Pressions, lobbying et accords secrets

«Dans leur discours, les États-Unis disent vouloir freiner le développement militaire de la Chine, explique Mathieu Duchâtel, le directeur du programme Asie à l’Institut Montaigne. Mais avec leurs dernières sanctions, ils vont bien au-delà de cet objectif, avec le risque d’un effet collatéral important sur les applications civiles.» Les États-Unis ne se contentent pas de miser sur l’extraterritorialité de leurs décisions pour entraîner le monde entier contre la Chine. Pressions discrètes, lobbying, accords secrets...

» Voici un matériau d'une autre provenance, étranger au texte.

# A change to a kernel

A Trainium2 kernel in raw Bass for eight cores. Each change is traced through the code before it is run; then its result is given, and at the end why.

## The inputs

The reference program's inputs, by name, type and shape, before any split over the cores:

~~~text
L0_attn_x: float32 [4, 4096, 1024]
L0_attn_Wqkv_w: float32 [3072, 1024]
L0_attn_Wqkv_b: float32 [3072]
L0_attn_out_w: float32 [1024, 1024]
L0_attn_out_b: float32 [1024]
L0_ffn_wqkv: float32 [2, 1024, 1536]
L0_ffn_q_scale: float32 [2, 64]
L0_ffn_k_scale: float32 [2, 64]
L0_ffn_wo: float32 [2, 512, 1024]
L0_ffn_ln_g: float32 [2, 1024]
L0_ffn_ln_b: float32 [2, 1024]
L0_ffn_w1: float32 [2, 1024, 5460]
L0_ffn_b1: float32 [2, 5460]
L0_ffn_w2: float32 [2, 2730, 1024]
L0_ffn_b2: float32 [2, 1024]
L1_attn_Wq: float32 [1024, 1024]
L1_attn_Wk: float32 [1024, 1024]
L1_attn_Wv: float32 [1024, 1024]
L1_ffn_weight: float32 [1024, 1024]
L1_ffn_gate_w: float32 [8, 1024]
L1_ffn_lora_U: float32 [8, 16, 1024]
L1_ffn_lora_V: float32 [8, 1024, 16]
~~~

«Ils mènent une intense diplomatie pour convaincre leurs alliés de restreindre l’exportation de technologies de semi-conducteurs vers la Chine», souligne Mathilde Velliet. C’est ainsi qu’ils ont réussi à rallier à leur régime de restrictions les Pays-Bas et le Japon, qui abritent ASML, Canon et Nikon, les trois équipementiers mondiaux de lithographie, l’étape la plus critique dans la fabrication de puces. Au risque d’entraîner Bruxelles et Tokyo dans une guerre frontale avec Pékin.

Cette guerre des puces ne se réduit plus à un duel entre les deux superpuissances. Depuis la crise du Covid et la pénurie de semi-conducteurs, elle est devenue mondiale. Partout, ce secteur stratégique est vu comme essentiel à la souveraineté nationale. Les États n’hésitent plus à le défendre même contre des pays alliés. C’est ainsi que les États-Unis ont posé leur veto à l’acquisition de l’américain Wolfspeed par l’allemand Infineon. De même, l’Allemagne a bloqué le rachat de son fabricant de substrats Siltronic par le taïwanais GlobalWafers. L’amitié ne compte plus, l’heure est à la compétition.

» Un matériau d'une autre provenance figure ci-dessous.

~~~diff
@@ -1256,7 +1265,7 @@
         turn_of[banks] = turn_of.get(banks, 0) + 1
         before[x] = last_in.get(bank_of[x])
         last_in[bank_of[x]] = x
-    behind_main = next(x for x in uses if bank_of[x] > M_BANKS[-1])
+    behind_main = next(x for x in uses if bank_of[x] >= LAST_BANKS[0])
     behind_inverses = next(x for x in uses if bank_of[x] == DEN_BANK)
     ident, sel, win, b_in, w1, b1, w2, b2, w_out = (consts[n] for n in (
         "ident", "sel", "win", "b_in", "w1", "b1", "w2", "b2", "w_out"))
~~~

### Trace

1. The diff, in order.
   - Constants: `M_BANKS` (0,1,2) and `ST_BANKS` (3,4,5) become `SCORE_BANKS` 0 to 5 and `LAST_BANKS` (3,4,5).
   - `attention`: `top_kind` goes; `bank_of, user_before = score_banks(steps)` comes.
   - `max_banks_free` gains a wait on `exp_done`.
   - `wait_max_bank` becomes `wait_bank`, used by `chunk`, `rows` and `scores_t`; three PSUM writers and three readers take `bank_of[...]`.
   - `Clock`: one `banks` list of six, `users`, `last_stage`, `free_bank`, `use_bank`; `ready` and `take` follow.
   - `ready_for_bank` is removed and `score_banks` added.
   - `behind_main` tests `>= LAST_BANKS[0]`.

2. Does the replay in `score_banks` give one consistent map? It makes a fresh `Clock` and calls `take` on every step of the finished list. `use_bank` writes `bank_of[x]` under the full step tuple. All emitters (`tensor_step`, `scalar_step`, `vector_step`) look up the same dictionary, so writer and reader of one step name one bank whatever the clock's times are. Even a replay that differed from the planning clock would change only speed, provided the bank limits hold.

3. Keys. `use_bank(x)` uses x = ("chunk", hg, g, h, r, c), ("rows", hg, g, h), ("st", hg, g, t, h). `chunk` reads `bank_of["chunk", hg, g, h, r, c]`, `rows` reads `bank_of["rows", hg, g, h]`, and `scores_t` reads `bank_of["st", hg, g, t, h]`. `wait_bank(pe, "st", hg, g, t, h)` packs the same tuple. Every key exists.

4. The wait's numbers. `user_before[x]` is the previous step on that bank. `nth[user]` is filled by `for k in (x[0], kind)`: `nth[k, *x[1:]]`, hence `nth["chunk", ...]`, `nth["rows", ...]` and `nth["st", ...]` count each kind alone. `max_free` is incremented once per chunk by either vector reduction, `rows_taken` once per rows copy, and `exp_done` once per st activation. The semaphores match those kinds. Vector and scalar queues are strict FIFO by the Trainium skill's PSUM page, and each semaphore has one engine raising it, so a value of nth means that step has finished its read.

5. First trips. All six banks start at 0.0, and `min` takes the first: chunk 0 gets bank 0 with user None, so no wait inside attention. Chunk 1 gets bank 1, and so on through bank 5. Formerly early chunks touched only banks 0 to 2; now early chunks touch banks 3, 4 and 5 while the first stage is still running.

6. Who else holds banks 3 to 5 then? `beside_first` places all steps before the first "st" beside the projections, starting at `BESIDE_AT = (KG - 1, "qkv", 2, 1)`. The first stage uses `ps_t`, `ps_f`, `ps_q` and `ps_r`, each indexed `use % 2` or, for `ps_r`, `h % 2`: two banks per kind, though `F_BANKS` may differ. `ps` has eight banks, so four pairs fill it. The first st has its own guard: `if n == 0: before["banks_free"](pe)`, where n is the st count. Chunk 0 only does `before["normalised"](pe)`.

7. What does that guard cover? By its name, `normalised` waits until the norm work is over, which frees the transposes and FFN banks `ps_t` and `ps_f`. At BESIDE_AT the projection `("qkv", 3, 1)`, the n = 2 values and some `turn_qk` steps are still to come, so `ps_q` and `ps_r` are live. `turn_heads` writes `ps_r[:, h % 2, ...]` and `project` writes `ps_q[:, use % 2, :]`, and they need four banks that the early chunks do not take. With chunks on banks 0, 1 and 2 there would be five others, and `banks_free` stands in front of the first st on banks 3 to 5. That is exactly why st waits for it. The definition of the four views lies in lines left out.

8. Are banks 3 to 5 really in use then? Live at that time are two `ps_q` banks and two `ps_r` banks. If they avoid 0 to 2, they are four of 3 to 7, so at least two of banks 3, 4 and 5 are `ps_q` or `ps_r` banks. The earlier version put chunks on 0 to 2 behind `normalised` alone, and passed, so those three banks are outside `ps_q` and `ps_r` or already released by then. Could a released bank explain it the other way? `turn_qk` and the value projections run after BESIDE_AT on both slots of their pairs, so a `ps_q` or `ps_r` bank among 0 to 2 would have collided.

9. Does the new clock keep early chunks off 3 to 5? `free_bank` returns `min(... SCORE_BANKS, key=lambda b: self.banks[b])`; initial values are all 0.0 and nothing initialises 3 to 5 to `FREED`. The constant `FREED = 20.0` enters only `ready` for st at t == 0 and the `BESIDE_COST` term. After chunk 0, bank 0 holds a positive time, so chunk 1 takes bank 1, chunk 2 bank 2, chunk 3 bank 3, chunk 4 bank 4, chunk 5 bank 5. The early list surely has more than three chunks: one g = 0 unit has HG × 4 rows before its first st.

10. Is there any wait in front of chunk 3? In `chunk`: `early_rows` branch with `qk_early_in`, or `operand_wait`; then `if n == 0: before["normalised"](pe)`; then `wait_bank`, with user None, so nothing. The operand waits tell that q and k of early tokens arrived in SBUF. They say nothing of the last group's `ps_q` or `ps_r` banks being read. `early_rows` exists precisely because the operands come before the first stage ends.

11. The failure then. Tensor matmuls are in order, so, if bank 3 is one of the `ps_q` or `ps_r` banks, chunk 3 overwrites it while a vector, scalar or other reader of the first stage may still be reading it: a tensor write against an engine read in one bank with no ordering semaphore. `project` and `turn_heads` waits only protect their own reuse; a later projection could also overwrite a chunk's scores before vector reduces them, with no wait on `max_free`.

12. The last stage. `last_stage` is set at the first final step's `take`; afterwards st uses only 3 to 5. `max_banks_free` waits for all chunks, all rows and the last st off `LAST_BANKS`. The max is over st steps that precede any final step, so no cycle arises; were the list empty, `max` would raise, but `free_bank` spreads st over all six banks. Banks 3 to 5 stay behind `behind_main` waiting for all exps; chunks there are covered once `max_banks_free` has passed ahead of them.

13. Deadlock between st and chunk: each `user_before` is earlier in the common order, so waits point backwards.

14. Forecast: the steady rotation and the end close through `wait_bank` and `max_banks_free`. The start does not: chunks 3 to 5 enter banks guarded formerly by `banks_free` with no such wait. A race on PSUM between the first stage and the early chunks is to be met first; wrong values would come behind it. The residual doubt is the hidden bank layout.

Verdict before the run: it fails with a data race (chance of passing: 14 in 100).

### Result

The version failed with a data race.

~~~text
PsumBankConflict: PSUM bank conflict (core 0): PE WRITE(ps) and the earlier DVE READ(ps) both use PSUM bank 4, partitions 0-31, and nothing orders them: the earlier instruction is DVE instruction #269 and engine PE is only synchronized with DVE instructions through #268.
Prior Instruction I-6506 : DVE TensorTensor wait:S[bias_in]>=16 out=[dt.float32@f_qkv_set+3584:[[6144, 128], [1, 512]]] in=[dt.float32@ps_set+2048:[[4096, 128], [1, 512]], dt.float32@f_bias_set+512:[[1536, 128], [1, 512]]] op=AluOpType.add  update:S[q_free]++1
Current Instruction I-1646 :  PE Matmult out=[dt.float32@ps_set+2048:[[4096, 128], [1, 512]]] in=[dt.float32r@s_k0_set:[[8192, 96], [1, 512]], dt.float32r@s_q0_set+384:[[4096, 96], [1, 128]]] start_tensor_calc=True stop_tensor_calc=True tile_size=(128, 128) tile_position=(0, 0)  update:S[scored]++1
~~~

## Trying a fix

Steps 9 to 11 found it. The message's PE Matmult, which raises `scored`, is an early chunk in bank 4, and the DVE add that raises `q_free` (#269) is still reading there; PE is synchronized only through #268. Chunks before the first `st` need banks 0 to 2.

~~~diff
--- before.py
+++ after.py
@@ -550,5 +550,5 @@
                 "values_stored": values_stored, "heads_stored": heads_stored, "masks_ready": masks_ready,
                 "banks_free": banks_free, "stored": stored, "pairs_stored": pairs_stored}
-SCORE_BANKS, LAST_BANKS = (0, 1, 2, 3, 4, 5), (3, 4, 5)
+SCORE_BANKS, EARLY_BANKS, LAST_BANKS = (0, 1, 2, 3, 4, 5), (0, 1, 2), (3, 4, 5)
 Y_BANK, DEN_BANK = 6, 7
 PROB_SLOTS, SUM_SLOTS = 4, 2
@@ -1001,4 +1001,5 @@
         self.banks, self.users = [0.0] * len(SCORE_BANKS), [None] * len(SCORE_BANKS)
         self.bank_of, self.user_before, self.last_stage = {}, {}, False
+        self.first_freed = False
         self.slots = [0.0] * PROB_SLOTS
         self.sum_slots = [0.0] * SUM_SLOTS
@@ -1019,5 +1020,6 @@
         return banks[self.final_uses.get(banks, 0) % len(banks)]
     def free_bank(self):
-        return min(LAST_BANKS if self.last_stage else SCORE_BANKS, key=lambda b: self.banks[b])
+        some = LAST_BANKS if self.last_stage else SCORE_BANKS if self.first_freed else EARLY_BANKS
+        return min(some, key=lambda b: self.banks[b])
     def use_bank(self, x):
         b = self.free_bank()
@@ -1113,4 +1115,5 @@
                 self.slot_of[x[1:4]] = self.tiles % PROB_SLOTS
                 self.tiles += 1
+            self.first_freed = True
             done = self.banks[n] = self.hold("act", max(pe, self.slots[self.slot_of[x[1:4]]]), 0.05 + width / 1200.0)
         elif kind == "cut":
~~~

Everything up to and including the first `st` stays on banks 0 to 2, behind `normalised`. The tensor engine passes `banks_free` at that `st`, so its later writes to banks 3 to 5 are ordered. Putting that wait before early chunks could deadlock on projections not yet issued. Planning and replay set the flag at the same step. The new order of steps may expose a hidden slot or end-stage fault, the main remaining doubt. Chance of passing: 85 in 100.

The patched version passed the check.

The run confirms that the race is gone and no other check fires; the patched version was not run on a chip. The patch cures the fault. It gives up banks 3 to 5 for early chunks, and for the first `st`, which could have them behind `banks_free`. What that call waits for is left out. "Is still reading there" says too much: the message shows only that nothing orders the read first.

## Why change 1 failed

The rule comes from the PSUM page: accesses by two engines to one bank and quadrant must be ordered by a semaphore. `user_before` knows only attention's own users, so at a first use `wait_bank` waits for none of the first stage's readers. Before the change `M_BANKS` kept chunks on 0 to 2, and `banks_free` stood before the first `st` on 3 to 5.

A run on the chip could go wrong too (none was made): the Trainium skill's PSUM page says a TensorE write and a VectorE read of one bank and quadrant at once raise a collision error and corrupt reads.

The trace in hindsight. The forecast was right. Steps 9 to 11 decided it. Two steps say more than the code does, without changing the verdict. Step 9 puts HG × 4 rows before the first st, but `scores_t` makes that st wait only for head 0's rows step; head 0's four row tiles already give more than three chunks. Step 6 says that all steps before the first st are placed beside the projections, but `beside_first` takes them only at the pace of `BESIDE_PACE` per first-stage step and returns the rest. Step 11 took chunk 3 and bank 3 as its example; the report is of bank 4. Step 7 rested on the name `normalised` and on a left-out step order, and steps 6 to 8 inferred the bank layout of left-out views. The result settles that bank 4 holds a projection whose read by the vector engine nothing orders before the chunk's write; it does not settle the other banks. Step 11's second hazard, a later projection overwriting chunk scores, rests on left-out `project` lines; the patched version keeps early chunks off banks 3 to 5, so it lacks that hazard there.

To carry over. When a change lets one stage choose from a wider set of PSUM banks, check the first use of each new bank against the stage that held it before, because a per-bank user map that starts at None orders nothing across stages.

ASML, victime de l’espionnage chinois ?

L’équipementier néerlandais de semi-conducteurs ASML est au cœur de la guerre des puces. Il a révélé, en février, avoir été victime d'un vol de secrets technologiques par l’un de ses employés en Chine. Il craint que cet incident viole certaines règles de contrôle des exportations, c’est pourquoi il l’a signalé aux autorités compétentes. Les États-Unis suspectent un acte d’espionnage industriel de la Chine. Issu de Philips en 1988, ASML est un joyau européen des semi-conducteurs, leader mondial des équipements de lithographie.

Cette étape, la plus critique de production de puces, crée les motifs du circuit par insolation aux UV d’une résine photosensible étalée sur la plaquette de silicium. Elle détermine la finesse de gravure, et constitue donc le moteur de la course de la loi de Moore. ASML partage ce marché avec les japonais Canon et Nikon. Mais il est le seul fournisseur d’équipements de lithographie aux UV extrêmes (EUV), indispensables à la production de puces avancées de 7 nanomètres et moins. Un monopole qui en fait un acteur très convoité. À la demande des États-Unis, les Pays-Bas interdisent la livraison de ces machines à la Chine et prévoient d'étendre l'interdiction à la génération de lithographies DUV utilisées dans les gravures de 20 à 10 nanomètres.